En effet, la Cour de cassation exige que le type de préjudice allégué corresponde strictement à l’intérêt protégé par la règle d’urbanisme violée. Elle a ainsi considéré qu’«une règle de prospect avait pour objet de limiter non pas la hauteur de la construction à édifier mais seulement son recul par rapport au fonds voisin (…) ; qu’elle était destinée à assurer la salubrité, l’ensoleillement de chacun des deux immeubles voisins mais était étrangère aux questions de vue et de hauteur ». Dès lors, la violation d’une règle de prospect n’est pas considérée comme la cause directe d’une privation de vue résultant du dépassement de la hauteur autorisée par un immeuble (Civ. 3e, 6 nov. 1991, Bull. civ. III, n° 268).

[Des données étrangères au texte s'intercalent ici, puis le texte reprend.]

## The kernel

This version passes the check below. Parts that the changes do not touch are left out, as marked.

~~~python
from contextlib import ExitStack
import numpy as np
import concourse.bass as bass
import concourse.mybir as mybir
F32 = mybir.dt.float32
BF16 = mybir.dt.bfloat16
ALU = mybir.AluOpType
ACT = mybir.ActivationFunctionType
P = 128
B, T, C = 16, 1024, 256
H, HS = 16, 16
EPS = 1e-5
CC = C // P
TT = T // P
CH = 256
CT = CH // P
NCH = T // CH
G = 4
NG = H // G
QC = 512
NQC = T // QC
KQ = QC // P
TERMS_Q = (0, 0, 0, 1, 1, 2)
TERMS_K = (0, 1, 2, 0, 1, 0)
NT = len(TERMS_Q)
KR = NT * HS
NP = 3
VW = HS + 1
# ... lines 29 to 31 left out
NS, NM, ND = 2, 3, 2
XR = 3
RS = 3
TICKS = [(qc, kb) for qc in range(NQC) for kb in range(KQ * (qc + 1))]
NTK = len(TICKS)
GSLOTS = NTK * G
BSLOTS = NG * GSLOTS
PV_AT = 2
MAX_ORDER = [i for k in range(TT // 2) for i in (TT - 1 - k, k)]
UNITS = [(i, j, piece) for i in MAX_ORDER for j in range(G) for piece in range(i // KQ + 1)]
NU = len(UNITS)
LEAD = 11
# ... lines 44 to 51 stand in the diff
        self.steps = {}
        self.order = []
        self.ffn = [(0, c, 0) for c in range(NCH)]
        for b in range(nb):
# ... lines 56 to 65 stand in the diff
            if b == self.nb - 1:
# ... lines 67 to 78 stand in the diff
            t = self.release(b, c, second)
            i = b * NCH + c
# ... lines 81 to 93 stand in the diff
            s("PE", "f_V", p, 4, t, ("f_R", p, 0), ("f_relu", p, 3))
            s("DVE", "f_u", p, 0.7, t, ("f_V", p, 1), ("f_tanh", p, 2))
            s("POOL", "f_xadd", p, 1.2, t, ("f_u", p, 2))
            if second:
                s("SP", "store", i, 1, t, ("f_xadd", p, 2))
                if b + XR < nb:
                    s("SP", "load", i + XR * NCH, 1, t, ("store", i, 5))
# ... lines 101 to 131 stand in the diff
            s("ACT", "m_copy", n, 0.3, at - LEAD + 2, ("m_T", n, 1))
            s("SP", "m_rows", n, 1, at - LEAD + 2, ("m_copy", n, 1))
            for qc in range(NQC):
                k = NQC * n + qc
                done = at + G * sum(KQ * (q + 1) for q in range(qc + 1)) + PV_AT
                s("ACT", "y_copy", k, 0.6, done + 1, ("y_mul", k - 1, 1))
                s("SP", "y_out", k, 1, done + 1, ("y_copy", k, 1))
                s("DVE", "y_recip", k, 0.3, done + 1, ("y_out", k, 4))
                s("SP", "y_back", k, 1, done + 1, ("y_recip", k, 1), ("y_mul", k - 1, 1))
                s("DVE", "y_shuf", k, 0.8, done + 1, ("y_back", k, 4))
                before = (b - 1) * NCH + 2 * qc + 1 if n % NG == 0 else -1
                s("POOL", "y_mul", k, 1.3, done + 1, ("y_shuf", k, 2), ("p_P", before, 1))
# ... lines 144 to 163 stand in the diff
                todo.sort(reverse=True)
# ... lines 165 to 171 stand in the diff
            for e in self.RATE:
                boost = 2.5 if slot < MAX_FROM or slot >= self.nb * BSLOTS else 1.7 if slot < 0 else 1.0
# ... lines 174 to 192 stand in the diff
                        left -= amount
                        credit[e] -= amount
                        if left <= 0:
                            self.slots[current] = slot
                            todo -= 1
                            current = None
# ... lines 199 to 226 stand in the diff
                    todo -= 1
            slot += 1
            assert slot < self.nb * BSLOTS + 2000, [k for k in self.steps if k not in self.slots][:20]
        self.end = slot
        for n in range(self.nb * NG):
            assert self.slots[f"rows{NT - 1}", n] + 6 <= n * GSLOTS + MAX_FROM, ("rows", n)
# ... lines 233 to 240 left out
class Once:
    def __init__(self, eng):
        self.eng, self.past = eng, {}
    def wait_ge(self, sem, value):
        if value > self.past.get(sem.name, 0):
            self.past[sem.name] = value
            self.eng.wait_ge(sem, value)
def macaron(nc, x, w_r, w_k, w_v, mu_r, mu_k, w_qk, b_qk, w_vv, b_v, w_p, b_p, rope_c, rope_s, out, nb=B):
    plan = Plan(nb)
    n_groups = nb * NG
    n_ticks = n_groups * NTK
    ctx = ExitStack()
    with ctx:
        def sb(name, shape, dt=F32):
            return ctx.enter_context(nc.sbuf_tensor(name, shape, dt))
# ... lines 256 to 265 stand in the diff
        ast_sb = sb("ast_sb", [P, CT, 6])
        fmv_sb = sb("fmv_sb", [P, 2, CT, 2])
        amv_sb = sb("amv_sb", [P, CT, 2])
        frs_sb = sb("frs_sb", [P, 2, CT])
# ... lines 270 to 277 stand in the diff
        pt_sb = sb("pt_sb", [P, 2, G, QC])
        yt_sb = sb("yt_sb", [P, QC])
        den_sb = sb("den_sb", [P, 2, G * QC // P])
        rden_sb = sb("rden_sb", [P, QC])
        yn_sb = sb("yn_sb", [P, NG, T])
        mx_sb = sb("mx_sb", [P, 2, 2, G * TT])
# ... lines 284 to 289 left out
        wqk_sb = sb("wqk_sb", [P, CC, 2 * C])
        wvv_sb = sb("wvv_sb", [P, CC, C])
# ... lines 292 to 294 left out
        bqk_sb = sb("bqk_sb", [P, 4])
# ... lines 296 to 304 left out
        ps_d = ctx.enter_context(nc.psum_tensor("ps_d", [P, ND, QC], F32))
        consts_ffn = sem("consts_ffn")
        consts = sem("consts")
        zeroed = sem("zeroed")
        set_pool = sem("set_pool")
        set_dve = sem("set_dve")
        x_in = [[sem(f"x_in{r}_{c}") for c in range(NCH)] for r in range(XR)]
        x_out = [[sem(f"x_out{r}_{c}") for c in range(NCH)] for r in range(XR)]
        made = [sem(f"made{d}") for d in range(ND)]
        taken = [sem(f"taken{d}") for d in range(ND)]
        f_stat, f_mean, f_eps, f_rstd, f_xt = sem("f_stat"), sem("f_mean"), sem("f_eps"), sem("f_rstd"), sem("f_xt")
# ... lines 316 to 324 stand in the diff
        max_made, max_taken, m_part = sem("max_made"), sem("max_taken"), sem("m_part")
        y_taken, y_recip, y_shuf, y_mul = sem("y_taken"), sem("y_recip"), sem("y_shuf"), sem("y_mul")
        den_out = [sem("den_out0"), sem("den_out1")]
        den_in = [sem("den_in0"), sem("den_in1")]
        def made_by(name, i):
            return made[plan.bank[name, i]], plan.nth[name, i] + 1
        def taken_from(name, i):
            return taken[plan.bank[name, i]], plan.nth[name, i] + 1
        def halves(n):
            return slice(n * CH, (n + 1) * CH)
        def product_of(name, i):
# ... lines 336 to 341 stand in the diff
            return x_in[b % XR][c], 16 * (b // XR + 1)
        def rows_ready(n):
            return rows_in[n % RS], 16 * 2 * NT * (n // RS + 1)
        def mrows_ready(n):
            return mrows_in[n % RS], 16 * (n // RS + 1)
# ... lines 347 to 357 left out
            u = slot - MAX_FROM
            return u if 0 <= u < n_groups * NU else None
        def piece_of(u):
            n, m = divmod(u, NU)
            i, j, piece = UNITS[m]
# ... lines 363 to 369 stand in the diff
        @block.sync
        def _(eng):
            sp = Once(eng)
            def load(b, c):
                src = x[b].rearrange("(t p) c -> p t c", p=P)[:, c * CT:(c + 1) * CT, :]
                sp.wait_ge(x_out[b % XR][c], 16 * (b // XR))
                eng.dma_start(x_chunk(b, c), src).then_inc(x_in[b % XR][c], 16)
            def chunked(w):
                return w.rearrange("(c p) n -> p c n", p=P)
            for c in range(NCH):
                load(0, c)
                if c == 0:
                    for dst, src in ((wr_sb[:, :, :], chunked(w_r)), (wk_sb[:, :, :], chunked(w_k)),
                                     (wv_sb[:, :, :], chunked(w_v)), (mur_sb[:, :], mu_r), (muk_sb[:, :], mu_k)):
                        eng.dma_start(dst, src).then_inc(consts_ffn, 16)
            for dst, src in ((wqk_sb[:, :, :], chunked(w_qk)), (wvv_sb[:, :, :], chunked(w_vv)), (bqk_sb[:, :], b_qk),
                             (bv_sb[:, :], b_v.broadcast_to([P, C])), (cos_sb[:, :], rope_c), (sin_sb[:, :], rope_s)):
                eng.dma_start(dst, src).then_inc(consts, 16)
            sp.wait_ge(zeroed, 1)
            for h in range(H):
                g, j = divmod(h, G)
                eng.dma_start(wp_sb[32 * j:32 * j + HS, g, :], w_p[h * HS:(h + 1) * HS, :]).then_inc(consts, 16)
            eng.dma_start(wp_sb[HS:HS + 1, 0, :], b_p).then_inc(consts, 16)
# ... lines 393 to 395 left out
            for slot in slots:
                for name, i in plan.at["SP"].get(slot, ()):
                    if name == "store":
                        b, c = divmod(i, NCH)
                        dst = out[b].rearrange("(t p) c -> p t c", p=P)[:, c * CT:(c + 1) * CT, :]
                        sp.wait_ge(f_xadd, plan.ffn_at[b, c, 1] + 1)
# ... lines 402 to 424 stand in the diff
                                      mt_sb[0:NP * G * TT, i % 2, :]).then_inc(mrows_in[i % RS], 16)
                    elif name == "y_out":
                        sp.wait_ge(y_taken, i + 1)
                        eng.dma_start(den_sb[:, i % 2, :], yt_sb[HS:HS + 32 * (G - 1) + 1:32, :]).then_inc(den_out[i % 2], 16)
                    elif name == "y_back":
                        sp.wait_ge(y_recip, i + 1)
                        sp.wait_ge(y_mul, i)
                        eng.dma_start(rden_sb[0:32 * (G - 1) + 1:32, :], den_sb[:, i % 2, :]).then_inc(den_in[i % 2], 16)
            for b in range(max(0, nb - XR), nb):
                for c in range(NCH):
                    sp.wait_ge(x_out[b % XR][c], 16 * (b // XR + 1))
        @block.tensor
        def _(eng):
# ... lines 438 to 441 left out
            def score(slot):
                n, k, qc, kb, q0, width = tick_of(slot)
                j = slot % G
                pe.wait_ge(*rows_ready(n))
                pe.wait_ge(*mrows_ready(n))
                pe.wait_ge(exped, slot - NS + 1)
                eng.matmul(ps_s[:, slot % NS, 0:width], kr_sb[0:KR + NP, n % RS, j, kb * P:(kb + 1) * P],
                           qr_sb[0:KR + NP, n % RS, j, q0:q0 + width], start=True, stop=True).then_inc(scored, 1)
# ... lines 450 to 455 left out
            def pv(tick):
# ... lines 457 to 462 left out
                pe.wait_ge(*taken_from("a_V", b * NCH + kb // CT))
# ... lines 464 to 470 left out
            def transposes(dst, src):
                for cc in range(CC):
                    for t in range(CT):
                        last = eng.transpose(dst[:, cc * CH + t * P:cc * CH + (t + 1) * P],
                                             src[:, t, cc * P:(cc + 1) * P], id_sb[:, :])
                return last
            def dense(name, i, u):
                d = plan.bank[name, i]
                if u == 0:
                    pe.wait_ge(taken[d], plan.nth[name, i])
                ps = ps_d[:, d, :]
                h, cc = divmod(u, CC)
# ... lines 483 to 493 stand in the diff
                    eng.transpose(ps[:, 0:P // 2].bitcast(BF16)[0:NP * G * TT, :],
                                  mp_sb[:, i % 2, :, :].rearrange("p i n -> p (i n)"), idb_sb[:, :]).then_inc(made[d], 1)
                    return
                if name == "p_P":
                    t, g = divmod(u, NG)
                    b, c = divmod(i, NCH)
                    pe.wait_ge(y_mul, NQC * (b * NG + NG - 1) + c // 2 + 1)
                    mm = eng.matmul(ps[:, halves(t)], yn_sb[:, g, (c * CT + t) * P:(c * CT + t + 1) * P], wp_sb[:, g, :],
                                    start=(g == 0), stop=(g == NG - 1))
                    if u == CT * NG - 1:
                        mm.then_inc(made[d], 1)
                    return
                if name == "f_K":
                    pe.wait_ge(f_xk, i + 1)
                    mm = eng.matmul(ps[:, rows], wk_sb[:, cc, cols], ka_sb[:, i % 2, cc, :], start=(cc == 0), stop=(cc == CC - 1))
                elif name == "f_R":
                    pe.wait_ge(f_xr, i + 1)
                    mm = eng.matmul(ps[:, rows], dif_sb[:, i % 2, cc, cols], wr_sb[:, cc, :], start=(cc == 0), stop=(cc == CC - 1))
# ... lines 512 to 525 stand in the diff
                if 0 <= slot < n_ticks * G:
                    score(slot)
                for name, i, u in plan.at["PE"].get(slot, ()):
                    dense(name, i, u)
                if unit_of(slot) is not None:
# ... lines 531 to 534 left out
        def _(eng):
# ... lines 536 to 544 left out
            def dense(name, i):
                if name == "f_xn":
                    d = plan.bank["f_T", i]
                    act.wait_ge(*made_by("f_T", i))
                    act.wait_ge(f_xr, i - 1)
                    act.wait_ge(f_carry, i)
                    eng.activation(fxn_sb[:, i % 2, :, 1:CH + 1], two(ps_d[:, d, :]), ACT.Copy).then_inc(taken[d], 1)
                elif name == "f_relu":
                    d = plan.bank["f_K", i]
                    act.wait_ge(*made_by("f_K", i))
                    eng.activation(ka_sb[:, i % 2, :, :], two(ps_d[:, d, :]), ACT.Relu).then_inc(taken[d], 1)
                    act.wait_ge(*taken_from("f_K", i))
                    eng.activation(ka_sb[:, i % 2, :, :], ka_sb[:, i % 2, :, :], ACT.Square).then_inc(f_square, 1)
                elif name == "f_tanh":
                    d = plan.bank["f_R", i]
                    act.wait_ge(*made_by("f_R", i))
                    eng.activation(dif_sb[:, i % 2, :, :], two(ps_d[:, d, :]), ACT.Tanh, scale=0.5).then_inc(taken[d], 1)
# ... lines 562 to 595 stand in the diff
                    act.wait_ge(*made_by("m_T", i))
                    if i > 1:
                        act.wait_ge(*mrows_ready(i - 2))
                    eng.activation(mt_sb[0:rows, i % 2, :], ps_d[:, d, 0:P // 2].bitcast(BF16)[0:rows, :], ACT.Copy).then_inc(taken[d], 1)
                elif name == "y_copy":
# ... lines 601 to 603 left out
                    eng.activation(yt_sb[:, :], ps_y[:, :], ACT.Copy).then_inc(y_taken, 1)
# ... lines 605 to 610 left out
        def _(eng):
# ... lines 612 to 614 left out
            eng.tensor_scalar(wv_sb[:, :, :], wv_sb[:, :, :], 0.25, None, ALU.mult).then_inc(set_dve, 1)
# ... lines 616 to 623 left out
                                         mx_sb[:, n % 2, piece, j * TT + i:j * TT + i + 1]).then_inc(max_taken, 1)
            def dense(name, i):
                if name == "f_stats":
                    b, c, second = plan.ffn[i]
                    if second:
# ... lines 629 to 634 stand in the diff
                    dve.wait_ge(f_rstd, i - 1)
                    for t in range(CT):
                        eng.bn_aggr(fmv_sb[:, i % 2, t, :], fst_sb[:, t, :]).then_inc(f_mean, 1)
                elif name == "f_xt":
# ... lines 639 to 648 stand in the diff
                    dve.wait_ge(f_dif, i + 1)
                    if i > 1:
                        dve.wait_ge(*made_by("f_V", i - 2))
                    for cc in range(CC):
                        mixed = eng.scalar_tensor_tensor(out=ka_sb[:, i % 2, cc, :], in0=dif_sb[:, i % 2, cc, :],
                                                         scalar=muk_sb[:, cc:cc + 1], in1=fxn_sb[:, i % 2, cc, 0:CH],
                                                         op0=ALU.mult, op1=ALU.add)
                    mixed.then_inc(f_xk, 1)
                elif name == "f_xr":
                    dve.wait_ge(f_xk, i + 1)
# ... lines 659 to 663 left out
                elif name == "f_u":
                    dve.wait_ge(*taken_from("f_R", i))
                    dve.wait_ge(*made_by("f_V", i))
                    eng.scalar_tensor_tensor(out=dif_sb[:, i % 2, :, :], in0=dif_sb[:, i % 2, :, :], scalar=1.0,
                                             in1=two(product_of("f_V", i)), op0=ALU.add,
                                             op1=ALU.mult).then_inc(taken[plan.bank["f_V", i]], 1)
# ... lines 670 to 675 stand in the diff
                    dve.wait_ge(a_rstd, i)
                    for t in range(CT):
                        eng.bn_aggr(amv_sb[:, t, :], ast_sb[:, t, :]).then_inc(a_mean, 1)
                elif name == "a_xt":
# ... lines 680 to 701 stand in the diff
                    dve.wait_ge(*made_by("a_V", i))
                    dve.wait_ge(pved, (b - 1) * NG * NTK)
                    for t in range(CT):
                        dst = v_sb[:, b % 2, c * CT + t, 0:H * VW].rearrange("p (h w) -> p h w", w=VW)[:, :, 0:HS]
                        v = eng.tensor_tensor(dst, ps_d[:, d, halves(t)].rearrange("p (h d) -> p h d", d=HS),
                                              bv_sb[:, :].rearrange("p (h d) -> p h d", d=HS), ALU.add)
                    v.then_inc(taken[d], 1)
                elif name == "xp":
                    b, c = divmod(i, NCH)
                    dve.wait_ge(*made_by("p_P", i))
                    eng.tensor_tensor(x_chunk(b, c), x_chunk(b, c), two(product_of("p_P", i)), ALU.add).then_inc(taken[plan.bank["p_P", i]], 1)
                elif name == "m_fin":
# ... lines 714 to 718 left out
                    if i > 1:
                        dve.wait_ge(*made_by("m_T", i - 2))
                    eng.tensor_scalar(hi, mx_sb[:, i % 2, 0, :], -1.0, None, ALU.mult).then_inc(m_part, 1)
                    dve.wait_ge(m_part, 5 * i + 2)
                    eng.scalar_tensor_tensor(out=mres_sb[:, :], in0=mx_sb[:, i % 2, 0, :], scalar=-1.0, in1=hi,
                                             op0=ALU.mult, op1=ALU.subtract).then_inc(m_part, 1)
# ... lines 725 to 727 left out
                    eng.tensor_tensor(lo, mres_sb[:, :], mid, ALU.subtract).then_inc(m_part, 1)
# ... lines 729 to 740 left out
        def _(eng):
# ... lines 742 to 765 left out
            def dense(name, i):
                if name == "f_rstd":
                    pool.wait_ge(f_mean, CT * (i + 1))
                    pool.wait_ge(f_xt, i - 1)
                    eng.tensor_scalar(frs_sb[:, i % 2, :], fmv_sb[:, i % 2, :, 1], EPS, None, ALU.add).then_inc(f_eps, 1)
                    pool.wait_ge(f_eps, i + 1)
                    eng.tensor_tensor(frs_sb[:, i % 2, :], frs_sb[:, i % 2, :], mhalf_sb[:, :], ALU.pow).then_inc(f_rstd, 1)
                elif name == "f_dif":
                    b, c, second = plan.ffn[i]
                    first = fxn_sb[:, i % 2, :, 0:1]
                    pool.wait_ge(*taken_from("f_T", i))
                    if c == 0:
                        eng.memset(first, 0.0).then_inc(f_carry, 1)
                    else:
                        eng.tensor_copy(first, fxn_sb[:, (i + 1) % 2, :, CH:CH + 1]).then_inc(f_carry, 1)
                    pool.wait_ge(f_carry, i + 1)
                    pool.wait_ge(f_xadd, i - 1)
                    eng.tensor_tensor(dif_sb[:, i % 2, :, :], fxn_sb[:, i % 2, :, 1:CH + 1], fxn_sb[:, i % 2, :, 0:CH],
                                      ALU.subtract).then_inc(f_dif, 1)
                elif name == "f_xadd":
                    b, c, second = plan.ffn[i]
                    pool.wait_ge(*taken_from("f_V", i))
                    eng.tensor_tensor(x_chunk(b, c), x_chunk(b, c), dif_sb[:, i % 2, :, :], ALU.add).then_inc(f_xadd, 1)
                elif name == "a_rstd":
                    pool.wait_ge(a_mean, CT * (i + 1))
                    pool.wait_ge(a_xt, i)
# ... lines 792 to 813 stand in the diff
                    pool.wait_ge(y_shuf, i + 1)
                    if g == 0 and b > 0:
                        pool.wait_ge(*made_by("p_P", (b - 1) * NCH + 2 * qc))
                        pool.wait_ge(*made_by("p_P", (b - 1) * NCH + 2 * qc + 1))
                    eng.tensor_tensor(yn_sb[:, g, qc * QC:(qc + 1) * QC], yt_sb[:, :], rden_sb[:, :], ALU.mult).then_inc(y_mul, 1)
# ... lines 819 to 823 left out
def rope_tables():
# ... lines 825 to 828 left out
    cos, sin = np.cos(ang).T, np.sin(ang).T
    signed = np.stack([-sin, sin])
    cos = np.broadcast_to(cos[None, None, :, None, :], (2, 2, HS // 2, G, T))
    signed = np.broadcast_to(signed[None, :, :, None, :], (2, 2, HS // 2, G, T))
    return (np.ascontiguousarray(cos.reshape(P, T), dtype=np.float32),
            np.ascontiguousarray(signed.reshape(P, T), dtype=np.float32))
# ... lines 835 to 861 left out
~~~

Or, la méconnaissance d’une règle purement procédurale (telle qu’en l’espèce la violation de l’article R 431-16 a) du Code de l’urbanisme, résultant de l’insuffisance de l’étude d’impact jointe au dossier de demande de permis de construire) ne pourra jamais constituer la cause directe du préjudice subi par le demandeur à l’action en démolition. En effet, cette règle est totalement étrangère aux préjudices qui sont susceptibles d’être subis par les tiers.